Imagine 220 million Nigerians peeping under the huge mahogany legs of a presidential table begging to breathe. The spectacle of a begging nation is worse than miserable minions peeping about in search of “dishonorable graves.” And we will have it the moment this president, or the next one, is allowed to ‘elect’ chairmen and councilors into the 774 local government councils.
I try to loan myself sense on the crisis in Rivers State. The issue there is beyond Nyesom Wike and Sim Fubara. The two gentlemen, in fact, need to be rescued; they are grasshoppers in the hands of some wanton gods. Some harvesters’ silos need the grains of that fight for their barns to be truly full. A grisly game of thrones is, therefore, afoot. Wike and Fubara and their Rivers are mere boots in that battle.
The very week of our independence anniversary was the week we experienced Rivers State.
Public intellectual and ebullient media icon, Ambassador Yemi Farounbi, early last month sent me a text: “I’m getting worried by the increasing distance from good governance, the rapid movement towards dictatorship and the deafening graveyard silence within the Nigerian elites.”
The day Nigeria celebrated its 64th independence anniversary was the day Farounbi turned 80. Amidst all the dirt and madness around, the old man has managed to keep his medal of sanity. A man with such a journey and unique birth date should be celebrated with the nation. But there was no reason to roll out the drums. For our country, the auguries are not good.
If you make a dove president of Nigeria, the present structure will transform that dove into a hawk overnight. Too much money and too much power at the centre is what I meant by ‘structure’. Everything comes down to the imperative of meeting our demand for a proper federation run on the principles of true federalism. We run an inverted federation of the centre holding the ladle at the dining table. The current revenue sharing formula gives the federal government 52.68 percent, the 36 states 26.72 percent and the 774 local governments, 20.60 percent. The oil-producing states take 13 percent as derivation revenue. Typically in this Orwellian contraption, Big brother harvests more than it should take. The Federal Government takes more than half of everything, yet it cheats.
I am aware that four states are currently before the Supreme Court asking my Lords to order the president to obey Section 162 (1) and (3) of the constitution. The section makes it mandatory for all monies made by the federation to go into the federation account. Section 162(3) provides that “any amount standing to the credit of the Federation Account shall be distributed among the federal and state governments and local government councils in each state of the federation on such terms and in such manner as may be prescribed by the National Assembly.”
But the states say that the Federal Government, in the name of deductions and transfers; refunds and interventions, cheats them and the local governments monthly. For instance, at the July 2024 meeting of the Federation Account Allocation Committee (FAAC), N1.35 trillion was shared to the three tiers of government as allocations for the month of June 2024 from a total gross revenue of N2.4 trillion. There is a difference of over N1 trillion between what the federation admitted making in that month and what the tiers of government shared. Check other months; the pattern is the same. We wait to see what the Supreme Court will say on those four cases. It will make new laws.

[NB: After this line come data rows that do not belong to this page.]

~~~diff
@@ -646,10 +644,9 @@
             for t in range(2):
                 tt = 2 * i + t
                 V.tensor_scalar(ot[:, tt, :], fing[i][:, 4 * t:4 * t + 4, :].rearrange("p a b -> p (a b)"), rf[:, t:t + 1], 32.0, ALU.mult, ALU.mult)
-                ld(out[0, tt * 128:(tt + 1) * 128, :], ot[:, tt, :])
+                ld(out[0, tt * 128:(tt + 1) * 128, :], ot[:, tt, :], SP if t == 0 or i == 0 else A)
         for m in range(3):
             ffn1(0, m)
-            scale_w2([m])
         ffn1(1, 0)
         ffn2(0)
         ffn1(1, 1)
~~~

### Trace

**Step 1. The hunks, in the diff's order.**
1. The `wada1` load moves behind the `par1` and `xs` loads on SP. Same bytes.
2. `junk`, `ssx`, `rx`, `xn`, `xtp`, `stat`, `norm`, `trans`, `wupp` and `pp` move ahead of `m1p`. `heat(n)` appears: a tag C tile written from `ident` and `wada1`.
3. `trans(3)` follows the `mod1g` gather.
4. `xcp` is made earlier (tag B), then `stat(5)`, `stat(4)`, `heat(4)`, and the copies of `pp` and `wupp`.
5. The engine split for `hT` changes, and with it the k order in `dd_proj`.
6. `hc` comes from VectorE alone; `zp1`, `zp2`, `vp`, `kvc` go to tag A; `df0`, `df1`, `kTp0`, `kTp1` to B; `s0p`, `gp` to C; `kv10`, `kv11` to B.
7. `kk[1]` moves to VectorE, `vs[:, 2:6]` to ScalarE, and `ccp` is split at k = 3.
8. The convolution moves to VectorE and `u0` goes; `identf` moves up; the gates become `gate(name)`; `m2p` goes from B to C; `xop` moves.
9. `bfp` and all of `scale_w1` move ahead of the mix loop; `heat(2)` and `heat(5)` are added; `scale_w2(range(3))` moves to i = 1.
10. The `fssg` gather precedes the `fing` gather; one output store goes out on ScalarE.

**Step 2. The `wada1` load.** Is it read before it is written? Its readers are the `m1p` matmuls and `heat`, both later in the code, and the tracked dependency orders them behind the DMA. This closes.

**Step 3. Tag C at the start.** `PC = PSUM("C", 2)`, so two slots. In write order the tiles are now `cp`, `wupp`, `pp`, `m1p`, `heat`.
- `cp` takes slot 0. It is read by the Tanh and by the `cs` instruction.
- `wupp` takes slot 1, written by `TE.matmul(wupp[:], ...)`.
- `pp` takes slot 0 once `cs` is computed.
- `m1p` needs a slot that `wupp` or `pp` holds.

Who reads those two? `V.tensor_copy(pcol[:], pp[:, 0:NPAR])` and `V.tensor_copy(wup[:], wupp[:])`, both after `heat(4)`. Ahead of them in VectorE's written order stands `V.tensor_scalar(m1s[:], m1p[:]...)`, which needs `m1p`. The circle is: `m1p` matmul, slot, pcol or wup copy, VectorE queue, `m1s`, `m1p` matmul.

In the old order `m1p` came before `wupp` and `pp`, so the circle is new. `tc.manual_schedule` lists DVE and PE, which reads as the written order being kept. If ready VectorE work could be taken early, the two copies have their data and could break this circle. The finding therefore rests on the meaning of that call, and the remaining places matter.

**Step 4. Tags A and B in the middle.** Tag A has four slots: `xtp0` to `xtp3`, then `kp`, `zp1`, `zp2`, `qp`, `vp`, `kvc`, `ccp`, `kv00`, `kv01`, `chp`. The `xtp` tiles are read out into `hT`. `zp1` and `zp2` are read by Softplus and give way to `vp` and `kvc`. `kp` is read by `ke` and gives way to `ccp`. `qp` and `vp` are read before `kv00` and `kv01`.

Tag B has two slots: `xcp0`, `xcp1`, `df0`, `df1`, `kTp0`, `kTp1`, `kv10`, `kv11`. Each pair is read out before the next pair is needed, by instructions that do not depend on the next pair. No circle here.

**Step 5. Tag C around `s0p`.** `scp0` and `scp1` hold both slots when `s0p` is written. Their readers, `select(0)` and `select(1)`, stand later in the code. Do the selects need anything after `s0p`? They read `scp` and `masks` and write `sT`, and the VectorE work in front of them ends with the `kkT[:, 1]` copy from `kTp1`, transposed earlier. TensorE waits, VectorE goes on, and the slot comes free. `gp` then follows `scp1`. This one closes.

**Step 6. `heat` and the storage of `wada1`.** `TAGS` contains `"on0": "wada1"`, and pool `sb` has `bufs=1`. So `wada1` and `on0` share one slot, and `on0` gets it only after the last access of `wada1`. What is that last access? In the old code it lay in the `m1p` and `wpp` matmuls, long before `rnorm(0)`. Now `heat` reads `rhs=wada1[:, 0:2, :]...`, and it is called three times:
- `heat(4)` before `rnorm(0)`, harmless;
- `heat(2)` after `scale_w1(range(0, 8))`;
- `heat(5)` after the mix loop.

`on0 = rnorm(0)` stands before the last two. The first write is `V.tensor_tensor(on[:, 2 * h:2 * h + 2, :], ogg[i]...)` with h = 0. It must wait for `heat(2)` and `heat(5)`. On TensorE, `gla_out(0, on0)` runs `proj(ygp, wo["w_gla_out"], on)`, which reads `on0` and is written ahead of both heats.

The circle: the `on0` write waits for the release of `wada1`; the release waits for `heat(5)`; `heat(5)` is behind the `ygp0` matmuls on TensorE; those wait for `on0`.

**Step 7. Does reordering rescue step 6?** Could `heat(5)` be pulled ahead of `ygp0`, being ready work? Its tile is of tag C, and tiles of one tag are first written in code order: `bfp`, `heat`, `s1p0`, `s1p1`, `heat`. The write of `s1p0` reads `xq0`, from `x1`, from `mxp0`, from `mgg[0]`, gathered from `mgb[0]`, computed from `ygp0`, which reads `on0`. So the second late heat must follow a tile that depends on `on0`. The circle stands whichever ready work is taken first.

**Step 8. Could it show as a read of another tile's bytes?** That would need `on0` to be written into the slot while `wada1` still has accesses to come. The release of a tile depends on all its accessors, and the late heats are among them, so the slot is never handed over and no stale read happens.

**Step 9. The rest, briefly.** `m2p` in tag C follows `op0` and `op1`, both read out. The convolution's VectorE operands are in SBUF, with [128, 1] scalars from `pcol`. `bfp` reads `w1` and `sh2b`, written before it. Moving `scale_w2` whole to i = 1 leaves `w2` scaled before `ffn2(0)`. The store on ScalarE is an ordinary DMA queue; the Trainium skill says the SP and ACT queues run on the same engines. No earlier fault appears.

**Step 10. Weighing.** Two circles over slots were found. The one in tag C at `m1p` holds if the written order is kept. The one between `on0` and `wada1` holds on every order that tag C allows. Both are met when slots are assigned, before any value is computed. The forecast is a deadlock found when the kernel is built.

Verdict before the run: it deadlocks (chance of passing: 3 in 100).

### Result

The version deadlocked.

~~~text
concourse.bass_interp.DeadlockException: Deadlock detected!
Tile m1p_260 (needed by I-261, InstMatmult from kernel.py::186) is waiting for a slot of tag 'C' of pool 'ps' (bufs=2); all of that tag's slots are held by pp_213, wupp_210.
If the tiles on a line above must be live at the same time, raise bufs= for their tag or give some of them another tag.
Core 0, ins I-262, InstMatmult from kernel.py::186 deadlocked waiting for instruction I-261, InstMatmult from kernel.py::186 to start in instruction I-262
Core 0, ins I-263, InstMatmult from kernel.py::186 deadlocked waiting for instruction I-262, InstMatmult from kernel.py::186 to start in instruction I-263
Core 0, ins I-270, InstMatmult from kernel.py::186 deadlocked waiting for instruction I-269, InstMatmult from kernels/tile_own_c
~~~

The fear of the worst happening is ever present. The consolation is in one of the lines I dropped here some weeks ago. “The closer the collapse of the empire, the crazier its laws are.” The quote belongs to Roman orator, lawyer and statesman, Marcus Tullius Cicero. You must not keep quiet, covering your faults and letting them shame you. We should know that when it rains – and it will rain – all roofs will get wet. And, so with charity and sweetness of patience, we must continue to “fight all opinions (that are) contrary to truth.”